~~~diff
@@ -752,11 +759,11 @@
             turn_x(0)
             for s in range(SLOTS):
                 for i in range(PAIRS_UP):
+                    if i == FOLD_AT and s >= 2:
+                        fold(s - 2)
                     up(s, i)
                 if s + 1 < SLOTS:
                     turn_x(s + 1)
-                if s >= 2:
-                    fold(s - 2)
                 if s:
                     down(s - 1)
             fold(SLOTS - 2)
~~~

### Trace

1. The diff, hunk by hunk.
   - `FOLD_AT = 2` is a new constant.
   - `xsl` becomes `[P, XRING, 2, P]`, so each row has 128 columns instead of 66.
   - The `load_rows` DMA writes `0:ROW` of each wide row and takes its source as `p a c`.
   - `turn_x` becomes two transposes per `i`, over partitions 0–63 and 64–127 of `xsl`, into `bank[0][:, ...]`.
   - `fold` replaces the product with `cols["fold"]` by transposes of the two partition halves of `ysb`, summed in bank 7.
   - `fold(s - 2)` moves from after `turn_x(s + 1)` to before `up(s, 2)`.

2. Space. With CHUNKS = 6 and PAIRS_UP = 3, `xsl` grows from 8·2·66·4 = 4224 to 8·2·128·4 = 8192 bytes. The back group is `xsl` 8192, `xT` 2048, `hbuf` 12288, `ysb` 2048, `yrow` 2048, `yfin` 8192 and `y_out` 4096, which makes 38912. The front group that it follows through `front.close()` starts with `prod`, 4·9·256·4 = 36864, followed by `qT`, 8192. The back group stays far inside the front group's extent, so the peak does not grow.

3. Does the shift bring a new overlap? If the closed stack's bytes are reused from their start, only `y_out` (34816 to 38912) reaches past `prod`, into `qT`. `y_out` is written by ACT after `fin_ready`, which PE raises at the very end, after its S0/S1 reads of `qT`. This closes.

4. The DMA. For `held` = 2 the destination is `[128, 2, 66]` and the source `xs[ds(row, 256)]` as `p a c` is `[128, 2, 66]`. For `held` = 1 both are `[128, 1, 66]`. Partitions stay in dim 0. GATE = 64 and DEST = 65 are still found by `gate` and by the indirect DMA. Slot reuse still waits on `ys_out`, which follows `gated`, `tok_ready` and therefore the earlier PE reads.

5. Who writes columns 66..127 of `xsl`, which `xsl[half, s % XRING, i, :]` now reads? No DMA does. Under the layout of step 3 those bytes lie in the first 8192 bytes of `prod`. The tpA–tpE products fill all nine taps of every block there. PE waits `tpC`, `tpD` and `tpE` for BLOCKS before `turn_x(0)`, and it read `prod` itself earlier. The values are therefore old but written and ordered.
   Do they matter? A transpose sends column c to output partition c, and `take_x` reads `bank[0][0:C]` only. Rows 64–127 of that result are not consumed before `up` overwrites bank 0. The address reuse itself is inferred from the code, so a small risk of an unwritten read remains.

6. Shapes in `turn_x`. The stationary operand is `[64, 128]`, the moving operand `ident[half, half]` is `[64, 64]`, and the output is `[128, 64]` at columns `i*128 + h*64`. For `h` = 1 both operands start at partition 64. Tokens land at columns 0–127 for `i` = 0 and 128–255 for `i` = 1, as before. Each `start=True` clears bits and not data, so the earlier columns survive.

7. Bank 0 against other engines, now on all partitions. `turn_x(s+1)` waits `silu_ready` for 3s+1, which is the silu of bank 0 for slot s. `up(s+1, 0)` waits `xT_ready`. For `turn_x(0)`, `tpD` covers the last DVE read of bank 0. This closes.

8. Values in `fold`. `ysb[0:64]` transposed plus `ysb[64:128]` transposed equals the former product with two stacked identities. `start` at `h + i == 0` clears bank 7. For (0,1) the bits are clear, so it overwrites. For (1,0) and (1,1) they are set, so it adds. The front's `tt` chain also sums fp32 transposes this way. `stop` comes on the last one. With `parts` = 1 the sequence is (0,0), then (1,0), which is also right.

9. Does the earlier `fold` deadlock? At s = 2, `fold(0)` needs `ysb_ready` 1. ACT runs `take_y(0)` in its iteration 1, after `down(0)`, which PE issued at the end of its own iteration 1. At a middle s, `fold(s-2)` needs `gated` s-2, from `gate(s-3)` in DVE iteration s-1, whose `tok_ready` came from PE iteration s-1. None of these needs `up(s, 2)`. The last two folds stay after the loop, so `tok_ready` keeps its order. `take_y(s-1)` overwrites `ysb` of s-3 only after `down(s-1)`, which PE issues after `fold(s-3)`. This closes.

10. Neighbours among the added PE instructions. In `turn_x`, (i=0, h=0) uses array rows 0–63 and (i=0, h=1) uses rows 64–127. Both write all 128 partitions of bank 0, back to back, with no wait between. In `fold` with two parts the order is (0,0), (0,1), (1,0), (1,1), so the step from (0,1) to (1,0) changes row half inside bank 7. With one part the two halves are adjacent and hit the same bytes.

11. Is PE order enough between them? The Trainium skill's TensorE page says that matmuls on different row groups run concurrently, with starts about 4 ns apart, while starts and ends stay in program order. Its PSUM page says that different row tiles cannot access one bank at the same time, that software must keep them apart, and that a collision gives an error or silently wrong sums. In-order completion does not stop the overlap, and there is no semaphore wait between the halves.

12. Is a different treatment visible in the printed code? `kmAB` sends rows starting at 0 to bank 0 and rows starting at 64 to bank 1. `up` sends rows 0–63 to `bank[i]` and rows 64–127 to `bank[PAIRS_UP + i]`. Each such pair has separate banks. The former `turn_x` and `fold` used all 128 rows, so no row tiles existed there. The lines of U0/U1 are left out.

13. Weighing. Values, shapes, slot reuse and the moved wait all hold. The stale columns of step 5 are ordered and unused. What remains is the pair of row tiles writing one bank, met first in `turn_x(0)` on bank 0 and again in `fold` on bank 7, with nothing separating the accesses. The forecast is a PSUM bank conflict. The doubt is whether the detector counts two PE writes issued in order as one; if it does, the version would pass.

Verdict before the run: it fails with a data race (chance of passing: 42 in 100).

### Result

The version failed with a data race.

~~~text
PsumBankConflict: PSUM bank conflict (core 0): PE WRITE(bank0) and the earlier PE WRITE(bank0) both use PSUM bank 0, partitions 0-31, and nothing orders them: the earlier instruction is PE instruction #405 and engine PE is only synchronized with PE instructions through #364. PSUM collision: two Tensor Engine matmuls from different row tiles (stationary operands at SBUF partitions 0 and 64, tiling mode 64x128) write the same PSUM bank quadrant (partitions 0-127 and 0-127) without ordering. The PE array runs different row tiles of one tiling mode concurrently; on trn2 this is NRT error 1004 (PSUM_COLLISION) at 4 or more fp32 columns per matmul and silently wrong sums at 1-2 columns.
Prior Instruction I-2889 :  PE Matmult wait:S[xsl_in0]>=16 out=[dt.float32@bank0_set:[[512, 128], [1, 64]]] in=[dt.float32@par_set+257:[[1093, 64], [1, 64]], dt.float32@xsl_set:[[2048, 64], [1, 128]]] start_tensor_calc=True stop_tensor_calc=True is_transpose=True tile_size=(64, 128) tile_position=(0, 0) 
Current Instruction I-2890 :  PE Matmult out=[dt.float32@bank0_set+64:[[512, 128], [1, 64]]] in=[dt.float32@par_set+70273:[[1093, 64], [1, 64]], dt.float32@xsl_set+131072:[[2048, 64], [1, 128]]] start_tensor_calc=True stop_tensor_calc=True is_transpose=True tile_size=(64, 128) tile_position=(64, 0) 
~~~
──────────────────────────────
Restate word for word the entries above, starting at the line with "becomes two transposes" and ending at the line with "moves from after", inclusive, and no others.

* **Solution**:
   - `turn_x` becomes two transposes per `i`, over partitions 0–63 and 64–127 of `xsl`, into `bank[0][:, ...]`.
   - `fold` replaces the product with `cols["fold"]` by transposes of the two partition halves of `ysb`, summed in bank 7.
   - `fold(s - 2)` moves from after `turn_x(s + 1)` to before `up(s, 2)`.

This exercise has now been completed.